It was soon time for Sofie’s lap. Her knee had been expertly taped up by Paul, but she was a little worried about running in the dark as she has a problem with her night vision. Andy G leapt to the rescue, finishing his own first lap and then straight away removing his timing chip so that he could run with her. The next hour-and-a-bit was extremely nerve-wracking as we all waited to see how Sofie got on. If her knee gave out and she couldn’t finish the lap it would mean the entire team would be classed as DNF; this in itself wasn’t an issue as we were all just there to have fun and run about a bit, but pride can do terrible things to a runner, and the worry was that Sofie would push herself too hard to finish for the sake of the team and end up doing herself a more serious injury.

Then, just as the last of the daylight was starting to fade, a welcome sight rounded the last bend. Not walking, not limping, Andy and Sofie ran for the finish line shoulder to shoulder, matching smiles plastered across their faces. It was a great achievement for Sofie, but one tinged with sadness for Andy, as he’d just committed the cardinal sin of running two laps in the same outfit.

By 10pm it was as dark as the inside of a ferret, and finally time for my second lap. My excitement about the race hadn’t waned, and (helped a little by my good friend Mr Caffeine) I’d spent the last few hours gently vibrating, eager to get back out there. I made my way to the handover area in plenty of time, only to hear over the PA system that the Adidas tent were just about to start dishing out glow-in-the-dark facepaint to whoever wanted it. My handover was due any second, but I couldn’t resist so dashed off, returning a minute later with a luminous stripy face guaranteed to frighten off even the most determined wereduck******

I was so excited at the prospect of my second lap, that I honestly can’t remember who I took the baton from. I’m fairly certain it was someone from my team though, and at least 75% sure that it was indeed a baton. There were reports of me completing my second lap holding an antique wooden leg, but until I’ve seen photographic evidence it didn’t happen. As I sped (okay, waddled) away from the starting line I switched on my head torch, the excellent Alpkit Gamma. My favourite feature was that, as with all head torches, it made me look a little bit like a cheerful fleshy dalek. Doctor Who-isms aside, it did a fantastic job of illuminating my path and I was able to avoid the many low hanging branches and hefty tree roots, all of which were just itching to cause me an owwy, a hurty or (shudder) a third degree booboo. Joking aside, despite valiant attempts by the organisers to light up hazards with paint and glowsticks it was still a treacherous course to run in the dark, and I wasn’t surprised to hear the next day that someone had sustained a nasty ankle injury.
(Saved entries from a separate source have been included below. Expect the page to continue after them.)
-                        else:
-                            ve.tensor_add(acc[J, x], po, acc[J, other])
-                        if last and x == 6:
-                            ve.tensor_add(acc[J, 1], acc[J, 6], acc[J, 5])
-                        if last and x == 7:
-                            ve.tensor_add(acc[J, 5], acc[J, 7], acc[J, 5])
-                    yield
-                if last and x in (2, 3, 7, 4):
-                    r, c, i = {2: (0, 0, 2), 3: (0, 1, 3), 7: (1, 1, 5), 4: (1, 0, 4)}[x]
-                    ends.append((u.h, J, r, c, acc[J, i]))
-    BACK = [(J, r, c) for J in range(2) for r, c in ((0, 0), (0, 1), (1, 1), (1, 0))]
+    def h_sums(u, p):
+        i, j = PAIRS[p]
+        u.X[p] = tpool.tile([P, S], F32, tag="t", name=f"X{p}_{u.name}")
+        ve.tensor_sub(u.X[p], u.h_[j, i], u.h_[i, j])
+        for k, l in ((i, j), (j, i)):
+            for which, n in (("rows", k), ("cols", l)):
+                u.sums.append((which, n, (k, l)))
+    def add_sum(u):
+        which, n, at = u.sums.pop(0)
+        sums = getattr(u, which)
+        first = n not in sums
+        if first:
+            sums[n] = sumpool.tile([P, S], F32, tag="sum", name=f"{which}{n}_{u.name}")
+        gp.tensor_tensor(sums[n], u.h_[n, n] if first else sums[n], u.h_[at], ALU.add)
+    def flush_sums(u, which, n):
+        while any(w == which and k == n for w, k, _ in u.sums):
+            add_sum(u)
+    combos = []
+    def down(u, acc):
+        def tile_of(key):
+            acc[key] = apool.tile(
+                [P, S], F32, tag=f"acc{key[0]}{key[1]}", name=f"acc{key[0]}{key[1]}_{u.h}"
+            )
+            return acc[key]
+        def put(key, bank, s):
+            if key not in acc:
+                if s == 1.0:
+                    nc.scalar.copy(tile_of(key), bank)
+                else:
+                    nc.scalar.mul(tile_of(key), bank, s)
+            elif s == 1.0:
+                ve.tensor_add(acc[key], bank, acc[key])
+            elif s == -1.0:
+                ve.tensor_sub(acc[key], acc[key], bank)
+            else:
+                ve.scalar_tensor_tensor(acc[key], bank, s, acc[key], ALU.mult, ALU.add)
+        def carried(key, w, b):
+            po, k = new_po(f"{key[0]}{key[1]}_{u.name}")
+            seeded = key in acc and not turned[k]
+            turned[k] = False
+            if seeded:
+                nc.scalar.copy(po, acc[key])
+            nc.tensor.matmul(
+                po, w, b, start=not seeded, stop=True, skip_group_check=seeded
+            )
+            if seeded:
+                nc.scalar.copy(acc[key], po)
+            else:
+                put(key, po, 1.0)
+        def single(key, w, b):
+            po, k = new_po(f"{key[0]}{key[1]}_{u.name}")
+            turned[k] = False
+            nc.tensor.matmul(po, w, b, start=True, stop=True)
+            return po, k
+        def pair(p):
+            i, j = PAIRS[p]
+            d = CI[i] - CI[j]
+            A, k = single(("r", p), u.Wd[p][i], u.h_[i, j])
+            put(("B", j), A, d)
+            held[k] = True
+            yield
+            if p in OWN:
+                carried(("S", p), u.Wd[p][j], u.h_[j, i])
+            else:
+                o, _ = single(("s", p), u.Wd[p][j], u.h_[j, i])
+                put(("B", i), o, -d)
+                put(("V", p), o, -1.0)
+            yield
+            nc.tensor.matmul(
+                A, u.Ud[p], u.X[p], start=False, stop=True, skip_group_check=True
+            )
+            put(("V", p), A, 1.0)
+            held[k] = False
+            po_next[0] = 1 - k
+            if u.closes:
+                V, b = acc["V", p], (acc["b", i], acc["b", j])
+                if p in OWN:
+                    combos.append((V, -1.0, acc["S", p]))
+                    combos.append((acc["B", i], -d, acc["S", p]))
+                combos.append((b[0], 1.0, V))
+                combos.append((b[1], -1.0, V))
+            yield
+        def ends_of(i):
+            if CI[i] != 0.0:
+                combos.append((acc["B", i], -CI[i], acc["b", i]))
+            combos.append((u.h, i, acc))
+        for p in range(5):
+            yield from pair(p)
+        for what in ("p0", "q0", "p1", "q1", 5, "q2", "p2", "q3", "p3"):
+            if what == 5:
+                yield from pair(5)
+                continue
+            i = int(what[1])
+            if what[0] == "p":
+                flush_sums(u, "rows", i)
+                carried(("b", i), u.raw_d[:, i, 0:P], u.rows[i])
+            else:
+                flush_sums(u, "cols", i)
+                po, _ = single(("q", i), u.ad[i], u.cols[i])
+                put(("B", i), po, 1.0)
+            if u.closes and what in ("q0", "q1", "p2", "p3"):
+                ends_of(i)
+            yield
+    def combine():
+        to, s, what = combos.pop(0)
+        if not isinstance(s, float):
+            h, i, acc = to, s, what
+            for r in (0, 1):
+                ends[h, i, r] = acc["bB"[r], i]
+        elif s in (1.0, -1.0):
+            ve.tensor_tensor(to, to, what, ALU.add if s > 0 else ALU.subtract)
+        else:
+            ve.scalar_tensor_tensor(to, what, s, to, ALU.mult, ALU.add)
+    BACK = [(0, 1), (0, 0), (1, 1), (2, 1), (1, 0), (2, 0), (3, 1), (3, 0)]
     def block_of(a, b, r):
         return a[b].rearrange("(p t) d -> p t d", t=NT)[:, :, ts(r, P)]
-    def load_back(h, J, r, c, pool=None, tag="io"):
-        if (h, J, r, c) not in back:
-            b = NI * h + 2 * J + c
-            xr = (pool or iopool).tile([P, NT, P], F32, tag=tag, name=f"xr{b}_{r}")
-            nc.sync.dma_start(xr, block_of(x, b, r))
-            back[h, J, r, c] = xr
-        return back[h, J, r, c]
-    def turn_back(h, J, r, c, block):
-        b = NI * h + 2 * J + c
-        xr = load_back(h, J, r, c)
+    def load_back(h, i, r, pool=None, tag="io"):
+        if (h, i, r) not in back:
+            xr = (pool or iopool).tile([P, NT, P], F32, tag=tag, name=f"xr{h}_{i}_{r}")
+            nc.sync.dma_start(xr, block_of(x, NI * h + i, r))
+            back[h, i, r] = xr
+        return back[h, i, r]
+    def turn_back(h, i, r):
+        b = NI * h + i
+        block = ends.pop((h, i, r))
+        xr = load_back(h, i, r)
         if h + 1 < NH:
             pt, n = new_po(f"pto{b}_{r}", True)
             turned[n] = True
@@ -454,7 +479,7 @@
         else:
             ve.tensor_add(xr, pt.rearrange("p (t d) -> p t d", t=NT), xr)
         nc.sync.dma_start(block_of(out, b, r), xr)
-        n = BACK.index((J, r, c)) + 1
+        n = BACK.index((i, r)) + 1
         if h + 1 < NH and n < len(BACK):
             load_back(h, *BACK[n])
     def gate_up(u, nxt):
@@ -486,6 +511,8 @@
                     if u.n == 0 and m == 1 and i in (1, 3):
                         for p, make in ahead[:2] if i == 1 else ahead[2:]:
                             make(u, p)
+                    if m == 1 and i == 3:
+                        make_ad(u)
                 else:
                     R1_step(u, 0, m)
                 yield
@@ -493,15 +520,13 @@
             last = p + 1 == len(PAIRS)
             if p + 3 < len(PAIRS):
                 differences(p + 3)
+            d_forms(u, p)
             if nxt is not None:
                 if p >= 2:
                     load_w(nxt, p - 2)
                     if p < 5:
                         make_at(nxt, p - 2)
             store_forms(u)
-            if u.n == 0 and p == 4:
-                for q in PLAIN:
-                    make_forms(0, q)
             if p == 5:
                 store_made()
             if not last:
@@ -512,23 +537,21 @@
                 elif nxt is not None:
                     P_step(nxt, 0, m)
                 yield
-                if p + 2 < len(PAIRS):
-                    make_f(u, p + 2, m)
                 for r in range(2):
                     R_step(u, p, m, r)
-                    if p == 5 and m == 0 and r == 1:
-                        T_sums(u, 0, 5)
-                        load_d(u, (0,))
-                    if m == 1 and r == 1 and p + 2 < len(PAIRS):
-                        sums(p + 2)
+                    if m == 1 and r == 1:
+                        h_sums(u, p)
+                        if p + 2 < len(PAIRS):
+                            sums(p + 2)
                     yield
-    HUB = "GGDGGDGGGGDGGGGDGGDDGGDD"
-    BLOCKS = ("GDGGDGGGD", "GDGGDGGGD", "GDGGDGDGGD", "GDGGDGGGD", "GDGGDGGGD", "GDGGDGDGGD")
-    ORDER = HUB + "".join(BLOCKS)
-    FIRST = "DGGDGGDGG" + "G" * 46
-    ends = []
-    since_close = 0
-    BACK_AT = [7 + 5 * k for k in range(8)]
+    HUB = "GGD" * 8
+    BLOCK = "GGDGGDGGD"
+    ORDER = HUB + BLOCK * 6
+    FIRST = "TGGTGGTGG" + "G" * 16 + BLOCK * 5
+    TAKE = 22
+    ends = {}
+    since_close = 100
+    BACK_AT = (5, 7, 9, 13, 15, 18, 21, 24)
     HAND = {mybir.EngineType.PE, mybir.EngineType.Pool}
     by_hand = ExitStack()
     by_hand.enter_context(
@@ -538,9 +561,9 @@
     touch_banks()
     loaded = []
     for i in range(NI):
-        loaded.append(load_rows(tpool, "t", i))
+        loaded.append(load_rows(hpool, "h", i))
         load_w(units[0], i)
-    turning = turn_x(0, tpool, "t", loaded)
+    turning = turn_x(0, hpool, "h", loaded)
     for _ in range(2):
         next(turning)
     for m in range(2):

However, the fact that there was (as far as I know) only one incident like this suggests to me that my fellow runners were treating the night laps with the respect they deserved.

Not me though, I mostly got by on obliviousness and luck.

I handed over the definitely-not-an-antique-wooden-leg to Emma and made my way back to camp, where a few of the team were still up and cheering on the night runners. I was still buzzing and at that point would have cheerfully attempted another lap, but while my team mates got their laps in I took advantage of a little bit of downtime. First off was a shower, which considering the campsite had been up and running (I did a pun!) for nearly a day and a half were still very clean and dishing out piping hot water. After shovelling down a post-midnight chicken casserole and chatting to a few fellow runners I headed back to my tent for a bit of a sleep.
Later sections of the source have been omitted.